While Biden claimed he had "planned for every contingency," he acknowledged that the Taliban's march into Kabul "did unfold more quickly than we anticipated." The insurgent group's success in taking over Afghanistan in just a few weeks, he argued, validated his decision to end America's two-decade presence in the country.
"American troops cannot — and should not — be fighting in a war, and dying in a war, that the Afghans are not willing to fight for themselves," Biden said. "We gave them every chance to determine their own future. What we could not provide them was the will to fight for that future."
Biden was far more forceful in explaining his rationale for bringing U.S. troops home than in addressing the poorly executed departure, blaming Afghanistan's political leaders who "gave up and fled the country."
The president, determined to restore America's values-based leadership on the world stage, asserted that "human rights must be the center" of U.S. foreign policy. But his statement appeared to be at odds with the chaos unfolding at Kabul's international airport, where thousands of desperate Afghans flooded the tarmac, some clinging to the fuselage and wheels of a taxiing military aircraft.
He also deflected criticism for the U.S. failure to expedite the visa process for the tens of thousands of former interpreters and contractors who aided U.S. forces, saying that delay was in response to a request from the former Afghan government, which had hoped to forestall panic. He claimed, despite evidence to the contrary, that many Afghans waited to apply for visas out of hope their country's government would remain in power.
Biden had returned from Camp David just hours before his appearance in the East Room, cutting short a week of vacation amid rising pressure to respond to a diplomatic, humanitarian and political crisis after Afghanistan fell into Taliban hands. Afghan President Ashraf Ghani fled the country on Sunday, and the Taliban within hours were holding court in the presidential palace, culminating its quick takeover of a nation of more than 39 million people.
The president, who departed the White House for Camp David shortly after his speech, emphasized his consistent view that the Afghanistan conflict had evolved from a counter-terrorism mission in the aftermath of the Sept. 11, 2001, attacks into a nation-building exercise that was draining U.S. resources. He acknowledged the unique pain of recent days for veterans, diplomats, humanitarian workers and Gold Star families.

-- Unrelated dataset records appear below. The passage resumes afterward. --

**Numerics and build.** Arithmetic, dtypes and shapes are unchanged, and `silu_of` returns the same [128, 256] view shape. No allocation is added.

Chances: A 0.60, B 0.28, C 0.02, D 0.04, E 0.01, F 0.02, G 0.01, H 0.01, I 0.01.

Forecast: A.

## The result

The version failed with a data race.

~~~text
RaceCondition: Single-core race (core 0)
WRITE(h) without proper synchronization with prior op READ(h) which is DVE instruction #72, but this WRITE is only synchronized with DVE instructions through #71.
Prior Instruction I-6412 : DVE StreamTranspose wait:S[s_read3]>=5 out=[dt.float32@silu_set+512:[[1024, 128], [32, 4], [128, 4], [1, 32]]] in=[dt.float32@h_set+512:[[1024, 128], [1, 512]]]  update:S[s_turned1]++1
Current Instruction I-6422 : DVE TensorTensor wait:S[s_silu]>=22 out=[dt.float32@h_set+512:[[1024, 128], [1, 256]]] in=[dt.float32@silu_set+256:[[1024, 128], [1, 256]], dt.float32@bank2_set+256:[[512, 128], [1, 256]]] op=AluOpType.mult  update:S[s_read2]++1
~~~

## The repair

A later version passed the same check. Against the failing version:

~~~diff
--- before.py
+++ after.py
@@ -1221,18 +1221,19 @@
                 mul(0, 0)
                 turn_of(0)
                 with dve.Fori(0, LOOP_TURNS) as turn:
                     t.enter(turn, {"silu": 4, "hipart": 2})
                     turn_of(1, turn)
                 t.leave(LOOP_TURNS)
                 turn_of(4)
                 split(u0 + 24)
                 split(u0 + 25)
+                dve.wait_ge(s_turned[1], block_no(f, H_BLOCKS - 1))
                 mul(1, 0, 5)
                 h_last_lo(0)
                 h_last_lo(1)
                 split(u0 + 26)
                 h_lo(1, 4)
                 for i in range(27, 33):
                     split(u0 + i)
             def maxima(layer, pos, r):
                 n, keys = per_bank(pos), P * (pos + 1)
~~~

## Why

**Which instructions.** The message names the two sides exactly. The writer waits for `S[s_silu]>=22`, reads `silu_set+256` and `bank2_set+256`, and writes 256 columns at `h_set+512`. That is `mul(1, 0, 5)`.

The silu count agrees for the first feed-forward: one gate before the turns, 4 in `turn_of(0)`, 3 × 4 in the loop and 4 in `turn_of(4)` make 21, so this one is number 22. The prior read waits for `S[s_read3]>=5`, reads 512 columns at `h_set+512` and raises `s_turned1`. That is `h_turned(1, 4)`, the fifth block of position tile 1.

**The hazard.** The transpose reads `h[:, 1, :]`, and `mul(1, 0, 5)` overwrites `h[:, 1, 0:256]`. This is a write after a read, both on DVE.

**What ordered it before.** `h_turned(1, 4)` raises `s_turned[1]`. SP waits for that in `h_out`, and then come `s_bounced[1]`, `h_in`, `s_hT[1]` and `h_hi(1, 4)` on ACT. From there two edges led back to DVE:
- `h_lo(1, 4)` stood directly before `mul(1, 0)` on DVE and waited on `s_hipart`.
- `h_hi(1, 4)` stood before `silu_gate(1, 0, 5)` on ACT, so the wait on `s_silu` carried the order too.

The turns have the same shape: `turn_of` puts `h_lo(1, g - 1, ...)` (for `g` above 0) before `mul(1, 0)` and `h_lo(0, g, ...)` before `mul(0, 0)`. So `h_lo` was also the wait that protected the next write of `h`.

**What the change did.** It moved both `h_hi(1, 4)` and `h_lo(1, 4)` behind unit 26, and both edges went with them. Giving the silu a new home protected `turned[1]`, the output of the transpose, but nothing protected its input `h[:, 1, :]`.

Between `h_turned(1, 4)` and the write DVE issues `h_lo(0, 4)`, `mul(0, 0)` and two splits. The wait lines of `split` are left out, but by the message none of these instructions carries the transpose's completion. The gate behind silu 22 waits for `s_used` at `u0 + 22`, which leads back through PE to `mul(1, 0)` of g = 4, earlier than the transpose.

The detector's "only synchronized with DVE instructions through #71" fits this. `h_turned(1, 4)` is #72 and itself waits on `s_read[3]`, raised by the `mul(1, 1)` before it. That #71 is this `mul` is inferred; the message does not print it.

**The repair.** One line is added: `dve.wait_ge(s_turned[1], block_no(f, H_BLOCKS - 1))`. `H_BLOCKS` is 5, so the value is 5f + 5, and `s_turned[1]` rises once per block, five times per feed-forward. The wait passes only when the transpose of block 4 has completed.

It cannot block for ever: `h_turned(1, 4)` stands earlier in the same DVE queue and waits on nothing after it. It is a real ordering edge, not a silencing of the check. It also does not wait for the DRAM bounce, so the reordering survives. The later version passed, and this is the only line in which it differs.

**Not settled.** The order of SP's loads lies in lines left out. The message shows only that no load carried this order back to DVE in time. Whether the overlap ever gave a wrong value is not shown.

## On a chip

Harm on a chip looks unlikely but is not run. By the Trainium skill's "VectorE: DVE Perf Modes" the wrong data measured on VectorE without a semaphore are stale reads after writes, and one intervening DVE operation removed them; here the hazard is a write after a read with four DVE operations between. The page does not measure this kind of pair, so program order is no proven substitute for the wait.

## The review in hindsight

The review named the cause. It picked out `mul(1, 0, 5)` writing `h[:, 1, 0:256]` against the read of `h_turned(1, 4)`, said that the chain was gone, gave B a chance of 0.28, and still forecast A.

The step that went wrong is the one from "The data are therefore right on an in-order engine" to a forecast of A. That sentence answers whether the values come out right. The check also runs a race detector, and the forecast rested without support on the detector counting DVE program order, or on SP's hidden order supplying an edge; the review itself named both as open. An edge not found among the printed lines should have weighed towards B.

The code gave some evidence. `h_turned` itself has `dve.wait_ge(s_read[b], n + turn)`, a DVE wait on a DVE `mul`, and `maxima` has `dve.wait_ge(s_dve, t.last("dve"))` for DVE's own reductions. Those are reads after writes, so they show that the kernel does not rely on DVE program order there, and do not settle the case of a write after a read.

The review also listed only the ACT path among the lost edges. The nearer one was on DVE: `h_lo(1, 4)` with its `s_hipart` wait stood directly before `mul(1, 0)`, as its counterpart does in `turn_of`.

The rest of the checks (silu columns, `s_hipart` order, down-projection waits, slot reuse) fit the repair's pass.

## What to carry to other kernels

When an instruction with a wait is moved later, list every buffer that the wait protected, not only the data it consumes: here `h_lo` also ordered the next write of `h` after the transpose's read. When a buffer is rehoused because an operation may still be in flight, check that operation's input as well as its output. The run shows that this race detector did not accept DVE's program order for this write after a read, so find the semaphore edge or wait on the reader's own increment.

Presenting his own actions as making good on his campaign promise to end the war, Biden implicitly rebuked American generals who convinced his predecessors to expand the war effort, often with rosy claims about the situation on the ground.
"I am now the fourth American president to preside over a war in Afghanistan," Biden said. "I will not pass this responsibility on to a fifth president. I will not mislead the American people by claiming just a little more time in Afghanistan will make all the difference."
Until stepping off Marine One in Washington just after 7 a.m., Biden had remained out of public view, relying on top aides to appear on the network morning shows to defend what even political allies described as the administration's disastrous pullout.
Biden's remarks did little to quell outrage on both sides of the political aisle. In comments that mirrored others by Republicans, Sen. Mitt Romney (R-Utah) blasted the president over his reluctance to reckon with what's gone on in recent days.
"Contrary to his claims, our choice was not between a hasty and ill-prepared retreat or staying forever," Romney said. "The decision to place a higher priority on a political promise than on the lives of innocent men, women and children is a stain on America’s reputation and undermines our credibility around the world."
Sen. Mark R. Warner (D-Va.), the chair of the Senate Intelligence Committee, said his panel would investigate "why we weren’t better prepared for a worst-case scenario," adding that the U.S. owes answers "to the American people and to all those who served and sacrificed so much."
The president's initial inconspicuousness during a major crisis also drew sharp criticism from lawmakers, who have called on the administration to do more to reassure the public and to follow through on Biden's commitment to help the Afghans who aided the U.S. effort.
Rep. Seth Moulton (D-Mass.), an Iraq combat veteran, said calling Afghanistan's fall "anything short of a disaster would be dishonest" and urged the White House to expedite the evacuation of vulnerable Afghans. "I have been calling on the administration to evacuate our allies immediately — not wait for paperwork, for shaky agreements with third countries, or for time to make it look more 'orderly,'" he said.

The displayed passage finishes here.